[Start of Attachment]

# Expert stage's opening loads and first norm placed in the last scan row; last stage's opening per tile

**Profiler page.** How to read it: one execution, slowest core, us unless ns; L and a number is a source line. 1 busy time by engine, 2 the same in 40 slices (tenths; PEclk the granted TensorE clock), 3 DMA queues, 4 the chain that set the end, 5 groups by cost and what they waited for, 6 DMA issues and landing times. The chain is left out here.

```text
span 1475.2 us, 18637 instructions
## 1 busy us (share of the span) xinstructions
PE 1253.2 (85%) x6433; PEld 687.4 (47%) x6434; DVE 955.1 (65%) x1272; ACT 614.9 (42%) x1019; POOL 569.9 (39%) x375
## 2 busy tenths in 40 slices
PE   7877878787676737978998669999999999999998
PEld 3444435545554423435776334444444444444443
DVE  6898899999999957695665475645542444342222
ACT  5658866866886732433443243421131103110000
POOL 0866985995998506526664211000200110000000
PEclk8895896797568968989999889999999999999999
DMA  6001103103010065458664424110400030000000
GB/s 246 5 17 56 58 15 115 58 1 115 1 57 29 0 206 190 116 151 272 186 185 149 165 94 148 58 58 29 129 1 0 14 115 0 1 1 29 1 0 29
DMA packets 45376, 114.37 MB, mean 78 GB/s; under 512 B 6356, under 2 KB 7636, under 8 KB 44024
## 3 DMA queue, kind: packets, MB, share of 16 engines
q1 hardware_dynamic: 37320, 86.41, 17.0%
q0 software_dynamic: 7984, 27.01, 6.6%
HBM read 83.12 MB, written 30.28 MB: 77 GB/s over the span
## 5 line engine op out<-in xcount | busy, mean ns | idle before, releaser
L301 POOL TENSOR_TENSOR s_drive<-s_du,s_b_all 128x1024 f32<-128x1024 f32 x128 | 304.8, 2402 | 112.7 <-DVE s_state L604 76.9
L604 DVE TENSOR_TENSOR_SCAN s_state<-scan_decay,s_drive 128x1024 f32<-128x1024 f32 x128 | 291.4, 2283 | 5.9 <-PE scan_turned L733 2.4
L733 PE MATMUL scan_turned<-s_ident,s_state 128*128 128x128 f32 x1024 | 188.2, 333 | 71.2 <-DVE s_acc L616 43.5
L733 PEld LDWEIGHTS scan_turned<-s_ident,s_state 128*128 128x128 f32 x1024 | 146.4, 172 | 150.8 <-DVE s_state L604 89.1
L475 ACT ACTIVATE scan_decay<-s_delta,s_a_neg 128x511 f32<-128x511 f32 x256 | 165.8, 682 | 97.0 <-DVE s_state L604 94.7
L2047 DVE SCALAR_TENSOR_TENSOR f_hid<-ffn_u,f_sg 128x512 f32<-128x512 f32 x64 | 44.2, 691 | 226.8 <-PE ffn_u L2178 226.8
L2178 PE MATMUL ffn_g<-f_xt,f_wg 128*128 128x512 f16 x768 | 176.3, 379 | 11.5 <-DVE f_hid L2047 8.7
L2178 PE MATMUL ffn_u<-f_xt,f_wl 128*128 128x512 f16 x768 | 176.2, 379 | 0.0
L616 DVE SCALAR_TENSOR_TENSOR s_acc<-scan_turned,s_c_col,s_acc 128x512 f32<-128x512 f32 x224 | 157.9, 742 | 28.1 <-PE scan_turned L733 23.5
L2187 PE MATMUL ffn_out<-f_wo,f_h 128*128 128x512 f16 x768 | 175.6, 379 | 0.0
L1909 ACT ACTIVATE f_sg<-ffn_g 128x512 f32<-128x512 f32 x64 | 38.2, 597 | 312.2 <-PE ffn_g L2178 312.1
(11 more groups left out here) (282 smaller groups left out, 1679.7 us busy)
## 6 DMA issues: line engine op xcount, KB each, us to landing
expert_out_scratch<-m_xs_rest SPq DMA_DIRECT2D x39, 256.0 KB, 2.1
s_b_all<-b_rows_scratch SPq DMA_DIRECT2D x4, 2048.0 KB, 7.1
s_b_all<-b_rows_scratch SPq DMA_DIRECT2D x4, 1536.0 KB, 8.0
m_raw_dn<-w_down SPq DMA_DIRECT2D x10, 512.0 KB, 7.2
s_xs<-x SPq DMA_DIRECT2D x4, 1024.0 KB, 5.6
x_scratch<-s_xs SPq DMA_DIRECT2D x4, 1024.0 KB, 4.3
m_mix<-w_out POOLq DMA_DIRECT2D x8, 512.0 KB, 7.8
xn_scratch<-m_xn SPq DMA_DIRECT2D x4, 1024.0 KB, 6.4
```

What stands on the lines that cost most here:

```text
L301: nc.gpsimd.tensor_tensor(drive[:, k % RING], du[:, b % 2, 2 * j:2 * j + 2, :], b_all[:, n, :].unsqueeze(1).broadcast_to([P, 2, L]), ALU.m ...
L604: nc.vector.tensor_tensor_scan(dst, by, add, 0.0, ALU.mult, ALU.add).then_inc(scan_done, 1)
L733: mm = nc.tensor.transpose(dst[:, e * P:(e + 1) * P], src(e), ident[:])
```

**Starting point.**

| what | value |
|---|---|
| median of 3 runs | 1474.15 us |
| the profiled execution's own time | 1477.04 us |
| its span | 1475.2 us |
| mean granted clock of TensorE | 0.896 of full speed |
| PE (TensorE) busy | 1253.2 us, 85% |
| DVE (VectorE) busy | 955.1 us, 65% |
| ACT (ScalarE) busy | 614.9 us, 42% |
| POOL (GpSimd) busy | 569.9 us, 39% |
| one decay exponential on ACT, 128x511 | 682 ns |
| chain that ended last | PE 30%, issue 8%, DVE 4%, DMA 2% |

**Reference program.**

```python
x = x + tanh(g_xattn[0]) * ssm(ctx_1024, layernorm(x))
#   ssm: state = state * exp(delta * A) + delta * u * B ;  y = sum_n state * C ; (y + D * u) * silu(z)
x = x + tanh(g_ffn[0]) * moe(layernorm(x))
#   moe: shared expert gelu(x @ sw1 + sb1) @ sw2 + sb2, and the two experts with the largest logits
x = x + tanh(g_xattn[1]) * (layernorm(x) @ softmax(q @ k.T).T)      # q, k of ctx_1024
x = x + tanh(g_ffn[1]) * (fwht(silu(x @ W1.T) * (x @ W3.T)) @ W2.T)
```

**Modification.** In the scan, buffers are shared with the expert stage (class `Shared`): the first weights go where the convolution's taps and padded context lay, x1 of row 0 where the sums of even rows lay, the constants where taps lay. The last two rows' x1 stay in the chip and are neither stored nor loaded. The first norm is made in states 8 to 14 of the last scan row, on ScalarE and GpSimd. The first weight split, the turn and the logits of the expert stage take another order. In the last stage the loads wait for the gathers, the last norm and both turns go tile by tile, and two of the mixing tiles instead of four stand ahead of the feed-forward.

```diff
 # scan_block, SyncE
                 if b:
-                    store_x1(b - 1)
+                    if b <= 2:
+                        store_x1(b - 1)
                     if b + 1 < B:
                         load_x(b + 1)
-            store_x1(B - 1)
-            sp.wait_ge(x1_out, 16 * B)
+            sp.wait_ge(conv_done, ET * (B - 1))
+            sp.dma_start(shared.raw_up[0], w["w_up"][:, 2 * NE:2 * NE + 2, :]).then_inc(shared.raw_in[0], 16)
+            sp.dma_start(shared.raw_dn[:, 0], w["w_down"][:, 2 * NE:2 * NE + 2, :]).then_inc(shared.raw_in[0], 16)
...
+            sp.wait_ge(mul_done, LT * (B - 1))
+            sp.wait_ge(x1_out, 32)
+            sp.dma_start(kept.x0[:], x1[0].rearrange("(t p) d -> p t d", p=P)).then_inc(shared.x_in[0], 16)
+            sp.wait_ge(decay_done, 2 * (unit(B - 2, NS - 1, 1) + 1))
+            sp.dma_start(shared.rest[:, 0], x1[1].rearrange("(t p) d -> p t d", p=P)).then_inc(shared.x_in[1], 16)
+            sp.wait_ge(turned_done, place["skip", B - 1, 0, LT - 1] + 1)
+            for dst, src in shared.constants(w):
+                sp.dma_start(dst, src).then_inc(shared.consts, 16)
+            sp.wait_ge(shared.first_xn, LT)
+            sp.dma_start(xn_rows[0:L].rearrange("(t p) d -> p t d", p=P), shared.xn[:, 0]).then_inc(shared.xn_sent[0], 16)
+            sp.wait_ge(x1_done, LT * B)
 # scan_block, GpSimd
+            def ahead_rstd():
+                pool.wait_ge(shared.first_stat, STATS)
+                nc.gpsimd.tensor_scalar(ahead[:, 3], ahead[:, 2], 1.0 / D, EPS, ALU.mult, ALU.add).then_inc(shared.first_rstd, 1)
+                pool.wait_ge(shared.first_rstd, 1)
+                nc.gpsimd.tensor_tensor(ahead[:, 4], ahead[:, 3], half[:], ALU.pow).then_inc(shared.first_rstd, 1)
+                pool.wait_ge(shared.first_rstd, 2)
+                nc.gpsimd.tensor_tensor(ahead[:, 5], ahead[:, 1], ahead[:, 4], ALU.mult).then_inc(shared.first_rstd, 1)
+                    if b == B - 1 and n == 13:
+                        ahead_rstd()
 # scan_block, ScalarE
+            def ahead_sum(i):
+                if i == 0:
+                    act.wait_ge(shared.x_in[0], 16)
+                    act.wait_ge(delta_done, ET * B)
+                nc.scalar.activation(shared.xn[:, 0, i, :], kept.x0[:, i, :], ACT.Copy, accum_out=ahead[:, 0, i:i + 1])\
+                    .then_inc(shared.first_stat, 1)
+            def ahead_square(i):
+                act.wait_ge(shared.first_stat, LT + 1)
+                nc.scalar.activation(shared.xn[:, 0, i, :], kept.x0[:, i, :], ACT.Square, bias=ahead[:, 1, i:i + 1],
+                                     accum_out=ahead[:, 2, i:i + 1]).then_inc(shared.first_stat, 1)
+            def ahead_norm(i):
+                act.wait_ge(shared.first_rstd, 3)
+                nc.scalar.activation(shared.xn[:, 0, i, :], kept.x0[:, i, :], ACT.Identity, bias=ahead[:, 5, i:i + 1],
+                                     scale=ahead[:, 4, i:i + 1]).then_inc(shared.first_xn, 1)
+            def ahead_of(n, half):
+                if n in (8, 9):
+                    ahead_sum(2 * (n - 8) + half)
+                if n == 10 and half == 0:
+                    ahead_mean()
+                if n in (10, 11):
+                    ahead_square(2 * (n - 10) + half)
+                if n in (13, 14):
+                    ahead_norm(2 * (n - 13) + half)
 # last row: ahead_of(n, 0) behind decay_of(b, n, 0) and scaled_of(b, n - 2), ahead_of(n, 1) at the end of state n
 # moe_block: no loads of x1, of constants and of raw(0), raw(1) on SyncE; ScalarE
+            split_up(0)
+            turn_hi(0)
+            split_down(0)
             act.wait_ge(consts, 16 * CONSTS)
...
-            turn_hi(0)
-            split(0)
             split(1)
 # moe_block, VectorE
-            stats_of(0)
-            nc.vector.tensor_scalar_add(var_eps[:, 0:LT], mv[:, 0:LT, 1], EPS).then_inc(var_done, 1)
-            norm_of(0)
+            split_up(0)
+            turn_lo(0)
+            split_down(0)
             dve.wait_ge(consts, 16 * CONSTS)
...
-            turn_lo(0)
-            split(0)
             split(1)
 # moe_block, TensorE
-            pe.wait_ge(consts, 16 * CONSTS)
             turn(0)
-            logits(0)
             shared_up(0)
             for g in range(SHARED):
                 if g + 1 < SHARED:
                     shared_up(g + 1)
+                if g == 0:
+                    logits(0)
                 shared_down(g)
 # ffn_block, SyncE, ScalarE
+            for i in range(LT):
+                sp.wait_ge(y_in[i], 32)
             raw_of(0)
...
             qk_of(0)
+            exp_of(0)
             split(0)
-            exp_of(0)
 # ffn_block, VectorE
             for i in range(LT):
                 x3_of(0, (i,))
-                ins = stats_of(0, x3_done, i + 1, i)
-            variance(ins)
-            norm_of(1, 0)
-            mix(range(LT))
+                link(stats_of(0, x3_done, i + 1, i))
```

[End of Attachment]

- The problem
Work out how many lines above contain "granted"; write only the number.

- Answer to this task
2